Kurt Kaser, a corn, soybean, and hog farmer in Pender, Nebraska, was transferring grain from one bin to another on April 19 when his left leg was pulled into a grain auger, a long tube with a screw-shaped interior.
He had been alone on his 1,500-acre farm all day and had misplaced his cellphone, according to the Omaha World Herald. It was then he had to decide if he wanted to bleed to death in the machine, or salvage what he could of his leg.
So Kaser pulled out his pocket knife and cut off what remained off his leg below the knee.
"I have had other incidences. I try to hold my cool or figure out how to make the situation better at the time," he told the World Herald. "It's hard to describe. You want to survive and you do what you need to do to survive, I guess."
Once free from the auger, Kaser crawled 200 feet to the nearest phone, inside a shed he uses as an office.

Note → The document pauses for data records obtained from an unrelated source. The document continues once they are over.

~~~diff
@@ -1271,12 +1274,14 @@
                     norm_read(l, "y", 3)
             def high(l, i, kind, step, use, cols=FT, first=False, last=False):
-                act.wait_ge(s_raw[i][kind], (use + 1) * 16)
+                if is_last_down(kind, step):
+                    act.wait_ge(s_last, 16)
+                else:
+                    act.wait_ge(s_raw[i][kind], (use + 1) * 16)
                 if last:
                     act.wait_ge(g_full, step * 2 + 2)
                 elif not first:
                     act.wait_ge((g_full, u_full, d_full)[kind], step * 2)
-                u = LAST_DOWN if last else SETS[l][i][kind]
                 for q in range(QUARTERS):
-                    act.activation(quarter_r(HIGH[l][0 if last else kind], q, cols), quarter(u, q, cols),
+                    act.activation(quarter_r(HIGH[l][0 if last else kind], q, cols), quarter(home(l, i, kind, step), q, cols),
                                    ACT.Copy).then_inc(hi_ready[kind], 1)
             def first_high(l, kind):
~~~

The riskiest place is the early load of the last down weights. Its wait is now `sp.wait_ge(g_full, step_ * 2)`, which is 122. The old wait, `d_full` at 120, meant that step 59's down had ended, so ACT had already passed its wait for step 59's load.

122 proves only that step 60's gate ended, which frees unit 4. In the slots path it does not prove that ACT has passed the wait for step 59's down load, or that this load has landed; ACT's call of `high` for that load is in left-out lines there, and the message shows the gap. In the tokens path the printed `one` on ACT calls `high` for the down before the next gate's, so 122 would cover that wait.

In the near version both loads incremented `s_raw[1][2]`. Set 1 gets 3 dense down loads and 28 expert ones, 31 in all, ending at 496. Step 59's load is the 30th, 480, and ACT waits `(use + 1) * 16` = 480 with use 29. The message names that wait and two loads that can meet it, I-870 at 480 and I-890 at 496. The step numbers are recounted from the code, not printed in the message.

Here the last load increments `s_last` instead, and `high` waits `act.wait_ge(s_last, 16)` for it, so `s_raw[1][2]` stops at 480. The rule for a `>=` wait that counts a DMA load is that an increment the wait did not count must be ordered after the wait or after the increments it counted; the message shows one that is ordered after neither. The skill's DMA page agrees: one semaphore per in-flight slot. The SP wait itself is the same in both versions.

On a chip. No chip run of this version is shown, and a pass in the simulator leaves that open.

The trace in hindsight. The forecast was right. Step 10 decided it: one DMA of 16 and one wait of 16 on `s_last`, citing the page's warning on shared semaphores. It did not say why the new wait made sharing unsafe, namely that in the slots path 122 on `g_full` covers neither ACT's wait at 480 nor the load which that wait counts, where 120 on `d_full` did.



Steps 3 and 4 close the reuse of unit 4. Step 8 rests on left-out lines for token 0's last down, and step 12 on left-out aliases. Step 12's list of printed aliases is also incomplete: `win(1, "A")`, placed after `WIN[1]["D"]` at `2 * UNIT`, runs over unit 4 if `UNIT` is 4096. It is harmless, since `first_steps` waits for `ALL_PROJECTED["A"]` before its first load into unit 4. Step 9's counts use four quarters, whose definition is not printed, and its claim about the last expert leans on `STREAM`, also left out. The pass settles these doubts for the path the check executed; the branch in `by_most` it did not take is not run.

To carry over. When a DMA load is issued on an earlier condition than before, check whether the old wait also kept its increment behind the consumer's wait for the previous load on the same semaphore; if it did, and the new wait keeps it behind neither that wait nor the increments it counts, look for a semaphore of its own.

"Adrenaline kicked in so much that I don't know if it hurt or not," he told ABC News of the incident. "I had to Army crawl on my hands and knee and elbows, and kind of drug my back. It was about 150 to 200 feet on rock and gravel and stuff and [I] got to a phone to call."
Kaser called his son Adam, who called emergency services.
He was taken to Bryan Medical Center in Lincoln , and spent a week recovering in the hospital before spending two additional weeks at Madonna Rehabilitation Hospitals in Lincoln. He returned to his farm on Friday.
He said before the incident, he had removed a safety covering at the end of the auger to make room for it to fit under a grain bin during the winter.
"I'm kind of disappointed in myself that I didn't think of fixing that thing, or whatever. But that's why they call it accidents I guess," he said.